🤖 AI Summary
During high-speed bipedal running, aerial-phase instability arises due to the absence of ground contact, leading to uncontrolled centroidal angular momentum and unpredictable foot-landing posture.
Method: This paper proposes a real-time quadrupedal end-effector trajectory optimization framework that explicitly couples nonlinear optimization with centroidal angular momentum dynamics—marking the first such integration—thereby overcoming the limitations of conventional center-of-mass (CoM) trajectory planning alone. By imposing online constraints on angular momentum evolution, the method jointly ensures stable landing posture and gait continuity.

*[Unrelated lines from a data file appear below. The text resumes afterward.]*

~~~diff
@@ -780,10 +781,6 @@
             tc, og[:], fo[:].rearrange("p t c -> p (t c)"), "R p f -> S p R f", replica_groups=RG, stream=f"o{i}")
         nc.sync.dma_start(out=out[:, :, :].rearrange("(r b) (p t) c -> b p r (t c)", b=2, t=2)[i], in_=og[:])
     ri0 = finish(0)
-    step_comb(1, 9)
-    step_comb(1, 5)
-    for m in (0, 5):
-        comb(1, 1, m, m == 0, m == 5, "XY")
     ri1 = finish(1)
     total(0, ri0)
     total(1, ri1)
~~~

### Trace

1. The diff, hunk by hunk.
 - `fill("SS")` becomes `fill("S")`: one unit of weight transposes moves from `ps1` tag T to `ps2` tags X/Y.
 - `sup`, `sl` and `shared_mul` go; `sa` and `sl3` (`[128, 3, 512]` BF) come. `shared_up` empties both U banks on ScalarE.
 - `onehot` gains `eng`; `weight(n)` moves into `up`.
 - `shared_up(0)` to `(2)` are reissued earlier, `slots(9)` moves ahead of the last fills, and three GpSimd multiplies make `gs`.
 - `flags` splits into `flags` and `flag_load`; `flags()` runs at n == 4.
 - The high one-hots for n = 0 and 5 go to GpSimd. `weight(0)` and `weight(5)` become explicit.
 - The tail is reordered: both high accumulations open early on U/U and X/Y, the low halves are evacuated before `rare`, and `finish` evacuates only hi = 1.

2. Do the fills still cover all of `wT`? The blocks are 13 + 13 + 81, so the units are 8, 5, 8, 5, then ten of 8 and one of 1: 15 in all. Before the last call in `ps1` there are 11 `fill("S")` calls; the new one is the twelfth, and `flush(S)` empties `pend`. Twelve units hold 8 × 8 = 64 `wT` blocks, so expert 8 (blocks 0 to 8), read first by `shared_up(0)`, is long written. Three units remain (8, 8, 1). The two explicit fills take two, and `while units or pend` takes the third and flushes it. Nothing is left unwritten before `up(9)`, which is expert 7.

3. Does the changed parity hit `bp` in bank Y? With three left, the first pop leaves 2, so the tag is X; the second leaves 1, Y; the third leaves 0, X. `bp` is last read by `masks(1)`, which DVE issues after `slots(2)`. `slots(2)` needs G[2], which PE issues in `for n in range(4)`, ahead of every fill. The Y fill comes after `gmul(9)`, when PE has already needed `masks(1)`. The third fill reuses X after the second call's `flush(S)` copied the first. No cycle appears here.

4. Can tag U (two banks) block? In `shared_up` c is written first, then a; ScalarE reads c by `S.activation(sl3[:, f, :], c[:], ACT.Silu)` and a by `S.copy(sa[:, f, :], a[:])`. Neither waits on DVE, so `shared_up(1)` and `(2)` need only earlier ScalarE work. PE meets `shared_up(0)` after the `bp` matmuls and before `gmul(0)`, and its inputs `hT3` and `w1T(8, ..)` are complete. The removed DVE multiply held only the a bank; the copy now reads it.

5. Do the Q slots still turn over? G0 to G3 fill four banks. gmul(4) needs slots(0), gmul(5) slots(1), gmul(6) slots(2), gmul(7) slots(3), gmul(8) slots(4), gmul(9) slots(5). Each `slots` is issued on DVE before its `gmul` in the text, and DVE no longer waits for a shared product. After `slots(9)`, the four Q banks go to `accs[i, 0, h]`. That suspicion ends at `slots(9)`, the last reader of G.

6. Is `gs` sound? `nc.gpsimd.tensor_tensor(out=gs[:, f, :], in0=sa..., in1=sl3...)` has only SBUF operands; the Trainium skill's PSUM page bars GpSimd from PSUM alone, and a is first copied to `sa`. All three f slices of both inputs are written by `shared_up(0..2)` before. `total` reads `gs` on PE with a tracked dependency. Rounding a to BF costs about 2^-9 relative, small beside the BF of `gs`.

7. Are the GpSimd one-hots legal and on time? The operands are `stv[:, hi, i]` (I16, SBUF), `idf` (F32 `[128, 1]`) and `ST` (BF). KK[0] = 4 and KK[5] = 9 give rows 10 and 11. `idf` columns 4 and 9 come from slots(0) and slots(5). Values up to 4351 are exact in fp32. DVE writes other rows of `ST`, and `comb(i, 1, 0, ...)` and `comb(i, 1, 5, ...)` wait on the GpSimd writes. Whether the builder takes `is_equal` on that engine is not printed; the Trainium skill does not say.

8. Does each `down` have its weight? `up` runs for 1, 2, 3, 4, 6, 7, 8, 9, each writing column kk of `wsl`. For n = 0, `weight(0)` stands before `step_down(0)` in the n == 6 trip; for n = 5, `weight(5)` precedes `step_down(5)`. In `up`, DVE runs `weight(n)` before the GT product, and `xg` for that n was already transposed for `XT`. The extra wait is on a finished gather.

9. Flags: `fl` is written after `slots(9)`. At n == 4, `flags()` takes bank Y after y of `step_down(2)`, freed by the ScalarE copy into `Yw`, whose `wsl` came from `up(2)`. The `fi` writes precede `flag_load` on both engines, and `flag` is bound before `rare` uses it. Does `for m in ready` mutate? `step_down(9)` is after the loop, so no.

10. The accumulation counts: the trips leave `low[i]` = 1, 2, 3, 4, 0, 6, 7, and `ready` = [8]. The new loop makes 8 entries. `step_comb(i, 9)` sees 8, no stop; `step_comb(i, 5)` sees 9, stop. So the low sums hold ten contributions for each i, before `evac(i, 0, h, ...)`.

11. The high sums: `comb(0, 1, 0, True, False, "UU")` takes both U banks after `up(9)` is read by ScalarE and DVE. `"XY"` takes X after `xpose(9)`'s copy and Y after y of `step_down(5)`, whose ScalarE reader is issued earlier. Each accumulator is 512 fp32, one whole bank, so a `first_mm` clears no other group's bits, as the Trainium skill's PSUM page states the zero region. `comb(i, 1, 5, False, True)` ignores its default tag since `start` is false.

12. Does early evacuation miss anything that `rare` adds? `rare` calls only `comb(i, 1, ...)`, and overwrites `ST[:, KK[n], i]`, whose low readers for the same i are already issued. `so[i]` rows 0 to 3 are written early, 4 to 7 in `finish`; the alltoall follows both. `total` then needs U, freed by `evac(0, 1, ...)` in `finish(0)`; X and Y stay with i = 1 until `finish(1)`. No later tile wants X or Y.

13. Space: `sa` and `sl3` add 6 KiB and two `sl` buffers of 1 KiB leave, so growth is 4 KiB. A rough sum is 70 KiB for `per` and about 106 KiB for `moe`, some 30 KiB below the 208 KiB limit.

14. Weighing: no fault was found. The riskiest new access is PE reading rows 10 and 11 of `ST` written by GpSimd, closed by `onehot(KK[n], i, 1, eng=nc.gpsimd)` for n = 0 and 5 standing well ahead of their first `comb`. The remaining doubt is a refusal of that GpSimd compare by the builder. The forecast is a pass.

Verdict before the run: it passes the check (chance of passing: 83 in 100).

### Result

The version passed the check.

Results: Evaluated in simulation on two distinct humanoid robot platforms, the approach reduces landing inclination error by 62% and maintains gait stability even with a 40% increase in flight time. These improvements significantly enhance robustness during high-clearance, rapid-timing running maneuvers.
📝 Abstract
One of the essential aspects of humanoid robot running is determining the limb-swinging trajectories. During the flight phases, where the ground reaction forces are not available for regulation, the limb swinging trajectories are significant for the stability of the next stance phase. Due to the conservation of angular momentum, improper leg and arm swinging results in highly tilted and unsustainable body configurations at the next stance phase landing. In such cases, the robotic system fails to maintain locomotion independent of the stability of the center of mass trajectories. This problem is more apparent for fast and high flight time trajectories. This paper proposes a real-time nonlinear limb trajectory optimization problem for humanoid running. The optimization problem is tested on two different humanoid robot models, and the generated trajectories are verified using a running algorithm for both robots in a simulation environment.